Keywords: HOG descriptors, SVM, infrared imaging, multiscale analysis, outdoor autonomous searching, UAV.
1. INTRODUCTION
Pedestrian detection has become one of the most active topics in computer vision, due to a wide range of promising
applications, such as visual surveillance [1], robotic [2], intelligent vehicles, etc. During last decade, the scientific
research on Unmanned Aerial Vehicles (UAVs) increased spectacularly and led to the design of multiple types of aerial
platforms, which can be used in a wide variety of scenarios [3-6]. Such as Outdoor Autonomous Searching UAV (OAS-
UAV).
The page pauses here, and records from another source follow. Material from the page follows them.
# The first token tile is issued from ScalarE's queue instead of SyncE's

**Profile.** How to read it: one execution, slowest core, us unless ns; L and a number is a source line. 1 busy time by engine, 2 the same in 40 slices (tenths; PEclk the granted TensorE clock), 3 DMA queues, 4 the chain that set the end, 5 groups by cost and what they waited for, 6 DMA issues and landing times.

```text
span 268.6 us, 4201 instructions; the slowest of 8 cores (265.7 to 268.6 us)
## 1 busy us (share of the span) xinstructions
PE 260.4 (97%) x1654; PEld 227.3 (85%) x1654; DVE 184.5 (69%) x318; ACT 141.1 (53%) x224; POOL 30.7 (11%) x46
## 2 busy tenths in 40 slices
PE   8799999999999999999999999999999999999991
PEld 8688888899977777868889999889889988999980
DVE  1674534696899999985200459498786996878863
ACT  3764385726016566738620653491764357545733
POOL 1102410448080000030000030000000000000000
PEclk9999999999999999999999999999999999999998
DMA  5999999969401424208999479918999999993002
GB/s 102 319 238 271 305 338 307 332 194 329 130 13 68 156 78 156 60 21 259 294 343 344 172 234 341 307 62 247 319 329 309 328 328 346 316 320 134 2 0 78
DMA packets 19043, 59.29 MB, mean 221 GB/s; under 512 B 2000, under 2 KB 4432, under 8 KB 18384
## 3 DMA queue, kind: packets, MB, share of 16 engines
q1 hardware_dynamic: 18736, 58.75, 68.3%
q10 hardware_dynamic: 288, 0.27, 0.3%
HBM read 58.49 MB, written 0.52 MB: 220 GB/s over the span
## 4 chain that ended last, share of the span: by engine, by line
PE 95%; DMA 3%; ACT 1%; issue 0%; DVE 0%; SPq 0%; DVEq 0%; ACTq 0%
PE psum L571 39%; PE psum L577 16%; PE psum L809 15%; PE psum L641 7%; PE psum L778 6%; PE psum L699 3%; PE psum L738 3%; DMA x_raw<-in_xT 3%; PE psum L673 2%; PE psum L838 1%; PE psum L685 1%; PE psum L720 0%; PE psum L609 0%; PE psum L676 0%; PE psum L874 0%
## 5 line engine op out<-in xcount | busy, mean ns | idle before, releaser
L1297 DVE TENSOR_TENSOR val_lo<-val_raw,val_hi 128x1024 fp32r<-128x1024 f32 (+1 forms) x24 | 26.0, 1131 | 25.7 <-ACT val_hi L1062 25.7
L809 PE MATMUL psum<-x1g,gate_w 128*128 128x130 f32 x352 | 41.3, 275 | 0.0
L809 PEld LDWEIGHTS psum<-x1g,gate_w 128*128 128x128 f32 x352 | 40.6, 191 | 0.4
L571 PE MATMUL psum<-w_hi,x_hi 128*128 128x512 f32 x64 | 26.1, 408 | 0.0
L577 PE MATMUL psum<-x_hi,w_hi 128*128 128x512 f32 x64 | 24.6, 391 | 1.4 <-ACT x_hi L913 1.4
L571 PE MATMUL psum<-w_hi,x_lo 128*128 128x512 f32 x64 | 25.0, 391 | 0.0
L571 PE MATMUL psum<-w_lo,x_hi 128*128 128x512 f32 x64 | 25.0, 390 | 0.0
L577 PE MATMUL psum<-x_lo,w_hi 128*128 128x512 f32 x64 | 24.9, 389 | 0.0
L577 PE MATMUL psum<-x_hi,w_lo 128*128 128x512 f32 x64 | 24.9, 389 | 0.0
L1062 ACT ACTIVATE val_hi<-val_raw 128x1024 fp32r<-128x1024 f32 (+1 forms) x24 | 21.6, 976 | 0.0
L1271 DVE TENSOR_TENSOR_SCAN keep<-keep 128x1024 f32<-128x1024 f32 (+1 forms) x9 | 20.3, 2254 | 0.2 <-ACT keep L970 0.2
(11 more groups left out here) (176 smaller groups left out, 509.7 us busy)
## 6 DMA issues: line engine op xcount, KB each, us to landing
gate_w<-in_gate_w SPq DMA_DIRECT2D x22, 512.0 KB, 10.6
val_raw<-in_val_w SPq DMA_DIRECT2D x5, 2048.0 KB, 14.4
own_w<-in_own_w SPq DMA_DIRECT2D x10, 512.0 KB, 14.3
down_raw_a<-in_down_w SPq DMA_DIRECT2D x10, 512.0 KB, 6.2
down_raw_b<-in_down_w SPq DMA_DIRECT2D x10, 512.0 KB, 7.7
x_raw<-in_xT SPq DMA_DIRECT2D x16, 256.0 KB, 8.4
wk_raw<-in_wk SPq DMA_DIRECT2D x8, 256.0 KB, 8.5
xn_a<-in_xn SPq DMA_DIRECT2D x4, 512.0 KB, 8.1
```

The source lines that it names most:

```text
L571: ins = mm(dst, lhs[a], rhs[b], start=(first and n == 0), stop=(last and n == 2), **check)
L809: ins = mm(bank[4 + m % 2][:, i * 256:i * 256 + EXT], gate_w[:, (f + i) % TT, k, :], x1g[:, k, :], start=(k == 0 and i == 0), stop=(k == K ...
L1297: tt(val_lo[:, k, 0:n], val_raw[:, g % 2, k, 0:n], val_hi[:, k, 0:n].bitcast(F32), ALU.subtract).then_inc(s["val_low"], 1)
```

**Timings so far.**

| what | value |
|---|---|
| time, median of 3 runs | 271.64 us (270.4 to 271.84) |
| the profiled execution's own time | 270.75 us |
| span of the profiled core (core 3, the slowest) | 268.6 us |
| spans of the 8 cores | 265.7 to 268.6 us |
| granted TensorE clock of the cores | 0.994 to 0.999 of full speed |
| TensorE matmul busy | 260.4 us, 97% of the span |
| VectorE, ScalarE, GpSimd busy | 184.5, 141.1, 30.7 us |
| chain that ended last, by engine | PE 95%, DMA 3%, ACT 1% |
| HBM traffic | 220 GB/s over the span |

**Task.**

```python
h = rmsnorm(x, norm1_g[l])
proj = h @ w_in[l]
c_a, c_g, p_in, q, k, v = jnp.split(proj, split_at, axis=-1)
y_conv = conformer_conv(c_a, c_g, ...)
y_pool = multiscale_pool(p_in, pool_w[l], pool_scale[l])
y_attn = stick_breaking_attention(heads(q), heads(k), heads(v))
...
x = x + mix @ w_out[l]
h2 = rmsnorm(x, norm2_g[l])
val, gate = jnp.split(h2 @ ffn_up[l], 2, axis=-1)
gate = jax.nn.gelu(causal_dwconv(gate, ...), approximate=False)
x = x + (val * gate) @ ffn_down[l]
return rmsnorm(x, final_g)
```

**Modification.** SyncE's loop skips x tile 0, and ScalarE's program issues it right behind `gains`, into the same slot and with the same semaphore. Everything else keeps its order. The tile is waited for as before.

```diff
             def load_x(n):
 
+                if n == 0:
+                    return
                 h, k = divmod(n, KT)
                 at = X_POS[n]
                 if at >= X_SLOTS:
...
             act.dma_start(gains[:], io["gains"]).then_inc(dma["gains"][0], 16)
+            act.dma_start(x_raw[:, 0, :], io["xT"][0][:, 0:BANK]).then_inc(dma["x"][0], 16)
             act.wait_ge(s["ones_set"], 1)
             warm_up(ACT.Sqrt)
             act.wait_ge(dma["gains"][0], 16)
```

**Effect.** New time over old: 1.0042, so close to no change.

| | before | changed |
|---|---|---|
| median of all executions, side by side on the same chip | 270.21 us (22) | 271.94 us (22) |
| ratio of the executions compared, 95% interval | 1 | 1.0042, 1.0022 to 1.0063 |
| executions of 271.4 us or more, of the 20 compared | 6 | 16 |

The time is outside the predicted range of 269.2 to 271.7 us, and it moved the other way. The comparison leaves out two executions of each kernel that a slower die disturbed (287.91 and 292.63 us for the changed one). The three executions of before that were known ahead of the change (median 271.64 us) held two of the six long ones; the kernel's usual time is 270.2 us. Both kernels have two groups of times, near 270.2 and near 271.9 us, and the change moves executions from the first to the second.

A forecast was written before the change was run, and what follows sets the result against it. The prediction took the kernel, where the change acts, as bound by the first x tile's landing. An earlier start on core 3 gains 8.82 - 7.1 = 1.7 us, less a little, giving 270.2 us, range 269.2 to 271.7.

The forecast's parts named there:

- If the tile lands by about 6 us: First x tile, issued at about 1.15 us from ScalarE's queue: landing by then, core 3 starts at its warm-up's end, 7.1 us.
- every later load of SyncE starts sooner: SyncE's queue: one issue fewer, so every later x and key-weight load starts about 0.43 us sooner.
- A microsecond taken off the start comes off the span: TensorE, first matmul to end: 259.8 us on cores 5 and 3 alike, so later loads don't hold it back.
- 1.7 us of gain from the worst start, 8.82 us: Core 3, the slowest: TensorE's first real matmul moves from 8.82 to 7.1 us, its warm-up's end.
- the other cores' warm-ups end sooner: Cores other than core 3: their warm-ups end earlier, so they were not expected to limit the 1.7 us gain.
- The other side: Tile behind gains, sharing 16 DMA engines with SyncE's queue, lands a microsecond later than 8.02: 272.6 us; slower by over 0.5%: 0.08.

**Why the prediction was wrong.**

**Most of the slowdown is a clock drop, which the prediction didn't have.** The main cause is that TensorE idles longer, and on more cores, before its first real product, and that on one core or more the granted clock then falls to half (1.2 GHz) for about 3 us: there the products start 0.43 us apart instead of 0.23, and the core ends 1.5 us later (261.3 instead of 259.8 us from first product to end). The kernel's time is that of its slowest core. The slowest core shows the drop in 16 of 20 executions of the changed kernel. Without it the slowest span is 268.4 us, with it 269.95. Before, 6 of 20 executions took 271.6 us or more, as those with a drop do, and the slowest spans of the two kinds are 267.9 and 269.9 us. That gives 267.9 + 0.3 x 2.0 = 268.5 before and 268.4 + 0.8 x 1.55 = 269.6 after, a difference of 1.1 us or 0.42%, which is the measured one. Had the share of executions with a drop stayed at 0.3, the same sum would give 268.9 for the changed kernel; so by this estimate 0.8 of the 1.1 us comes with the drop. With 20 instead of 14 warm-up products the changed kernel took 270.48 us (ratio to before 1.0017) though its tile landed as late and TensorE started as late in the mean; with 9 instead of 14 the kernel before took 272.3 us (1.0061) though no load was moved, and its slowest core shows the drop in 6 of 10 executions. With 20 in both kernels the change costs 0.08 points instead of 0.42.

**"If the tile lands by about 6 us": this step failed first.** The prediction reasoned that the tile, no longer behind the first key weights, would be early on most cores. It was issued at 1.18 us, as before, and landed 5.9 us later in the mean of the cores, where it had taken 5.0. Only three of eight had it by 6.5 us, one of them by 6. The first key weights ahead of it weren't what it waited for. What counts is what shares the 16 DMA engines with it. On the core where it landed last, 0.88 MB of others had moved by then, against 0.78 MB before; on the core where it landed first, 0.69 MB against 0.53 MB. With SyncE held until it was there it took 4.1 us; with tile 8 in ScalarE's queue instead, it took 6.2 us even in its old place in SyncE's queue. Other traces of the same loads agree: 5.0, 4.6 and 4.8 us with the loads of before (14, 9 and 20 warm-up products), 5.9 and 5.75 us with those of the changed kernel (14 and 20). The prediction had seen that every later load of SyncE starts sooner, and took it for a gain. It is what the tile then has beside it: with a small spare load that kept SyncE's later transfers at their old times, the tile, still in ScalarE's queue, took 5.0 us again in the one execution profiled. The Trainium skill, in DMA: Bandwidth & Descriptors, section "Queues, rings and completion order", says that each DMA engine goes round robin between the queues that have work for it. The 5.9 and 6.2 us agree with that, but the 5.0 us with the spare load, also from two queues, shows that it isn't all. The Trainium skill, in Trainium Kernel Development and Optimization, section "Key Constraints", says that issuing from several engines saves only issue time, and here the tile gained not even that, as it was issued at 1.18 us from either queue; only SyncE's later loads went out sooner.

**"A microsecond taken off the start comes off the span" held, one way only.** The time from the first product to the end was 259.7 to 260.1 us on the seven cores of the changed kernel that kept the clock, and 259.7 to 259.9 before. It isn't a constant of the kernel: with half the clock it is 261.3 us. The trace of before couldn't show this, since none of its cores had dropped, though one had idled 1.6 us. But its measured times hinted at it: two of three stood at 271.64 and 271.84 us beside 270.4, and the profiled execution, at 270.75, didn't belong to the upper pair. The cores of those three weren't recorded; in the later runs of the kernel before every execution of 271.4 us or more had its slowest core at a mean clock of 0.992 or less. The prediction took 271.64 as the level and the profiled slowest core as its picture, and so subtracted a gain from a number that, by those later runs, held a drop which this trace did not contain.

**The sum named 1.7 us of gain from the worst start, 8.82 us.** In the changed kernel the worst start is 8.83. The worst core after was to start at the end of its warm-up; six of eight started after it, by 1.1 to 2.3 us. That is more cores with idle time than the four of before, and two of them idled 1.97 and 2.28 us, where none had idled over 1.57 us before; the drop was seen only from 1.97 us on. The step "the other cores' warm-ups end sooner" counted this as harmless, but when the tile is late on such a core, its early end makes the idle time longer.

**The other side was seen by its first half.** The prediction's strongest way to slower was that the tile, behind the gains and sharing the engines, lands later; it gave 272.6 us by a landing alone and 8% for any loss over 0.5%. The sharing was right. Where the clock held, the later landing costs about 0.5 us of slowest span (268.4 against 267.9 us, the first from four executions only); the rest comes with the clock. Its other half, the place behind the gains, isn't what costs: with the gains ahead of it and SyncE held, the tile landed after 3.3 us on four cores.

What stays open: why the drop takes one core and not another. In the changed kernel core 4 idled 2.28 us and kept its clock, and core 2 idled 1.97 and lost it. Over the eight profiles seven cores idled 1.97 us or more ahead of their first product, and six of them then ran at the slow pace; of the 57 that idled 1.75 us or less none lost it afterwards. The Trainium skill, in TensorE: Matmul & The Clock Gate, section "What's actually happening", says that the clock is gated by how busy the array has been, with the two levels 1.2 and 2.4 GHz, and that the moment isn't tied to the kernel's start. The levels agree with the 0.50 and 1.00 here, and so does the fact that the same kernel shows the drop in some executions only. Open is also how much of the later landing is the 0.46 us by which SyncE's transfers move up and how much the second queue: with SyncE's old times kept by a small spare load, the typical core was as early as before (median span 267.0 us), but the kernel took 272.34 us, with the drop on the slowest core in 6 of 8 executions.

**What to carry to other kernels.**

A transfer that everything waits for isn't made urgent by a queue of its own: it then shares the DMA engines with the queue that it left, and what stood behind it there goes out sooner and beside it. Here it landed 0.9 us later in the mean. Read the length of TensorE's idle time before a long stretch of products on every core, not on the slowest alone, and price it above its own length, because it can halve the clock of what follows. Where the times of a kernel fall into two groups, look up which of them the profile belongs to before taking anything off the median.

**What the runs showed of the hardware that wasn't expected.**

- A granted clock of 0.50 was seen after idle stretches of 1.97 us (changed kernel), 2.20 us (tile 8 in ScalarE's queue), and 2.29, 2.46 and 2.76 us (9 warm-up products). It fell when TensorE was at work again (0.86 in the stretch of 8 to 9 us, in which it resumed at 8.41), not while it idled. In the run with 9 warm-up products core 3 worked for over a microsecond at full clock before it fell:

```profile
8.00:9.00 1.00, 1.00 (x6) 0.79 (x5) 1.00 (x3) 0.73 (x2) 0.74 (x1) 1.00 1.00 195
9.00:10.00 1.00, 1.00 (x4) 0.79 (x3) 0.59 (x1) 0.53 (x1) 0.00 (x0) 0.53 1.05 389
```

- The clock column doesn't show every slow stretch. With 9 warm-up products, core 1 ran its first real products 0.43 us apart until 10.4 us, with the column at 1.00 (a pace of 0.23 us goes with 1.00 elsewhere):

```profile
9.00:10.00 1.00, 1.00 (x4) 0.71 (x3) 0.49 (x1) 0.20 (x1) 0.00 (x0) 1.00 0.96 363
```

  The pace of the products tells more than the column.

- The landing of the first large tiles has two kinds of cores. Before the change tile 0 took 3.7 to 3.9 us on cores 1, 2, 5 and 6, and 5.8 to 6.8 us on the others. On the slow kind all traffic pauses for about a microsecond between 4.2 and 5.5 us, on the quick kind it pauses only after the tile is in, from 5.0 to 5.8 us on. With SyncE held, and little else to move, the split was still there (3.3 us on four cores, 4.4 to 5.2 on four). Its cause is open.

Numerous infrared (IR) imaging applications have been developed and deployed in fields that include the
military, medicine and industry [7, 8]. Usually, it can capture more detail information than that of the use of visible light
in complex scenes. For example, in general, detect humans in very low light condition may ineffective. But thermal
imaging can see the warm object clearly in the night [9, 10]. HOG descriptor has been presented for pedestrian detection
in CVPR 2005 and have been proven effective [11, 12].
In this paper, an algorithm for a robust pedestrian detection method based on the combination of the infrared HOG
(IR-HOG) feature and SVM is proposed for highly complex outdoor scenarios on the basis of airborne IR image
sequences from UAV. Experiment show that, our method shows promising results under complex conditions including
strong noise corruption, partial occlusion etc.
The outline of the paper is listed as follows: Section 2 introduces our tracking method in detail, and Section 3
presents the experimental results. Finally, some conclusions of our work are drawn in Section 4.
2. THE PROPOSED ALGORITHM
A diagram of our proposed system is shown in Fig. 1. Apparently, our infrared HOG-based pedestrian detection for
Outdoor Autonomous Searching UAV (OAS-UAV) is mainly composed of four steps:
1). Image preprocessing, such as Median filtering and so on, 2). Threshold segmentation, 3). HOG Descriptor
Generation and 4). SVM Classification.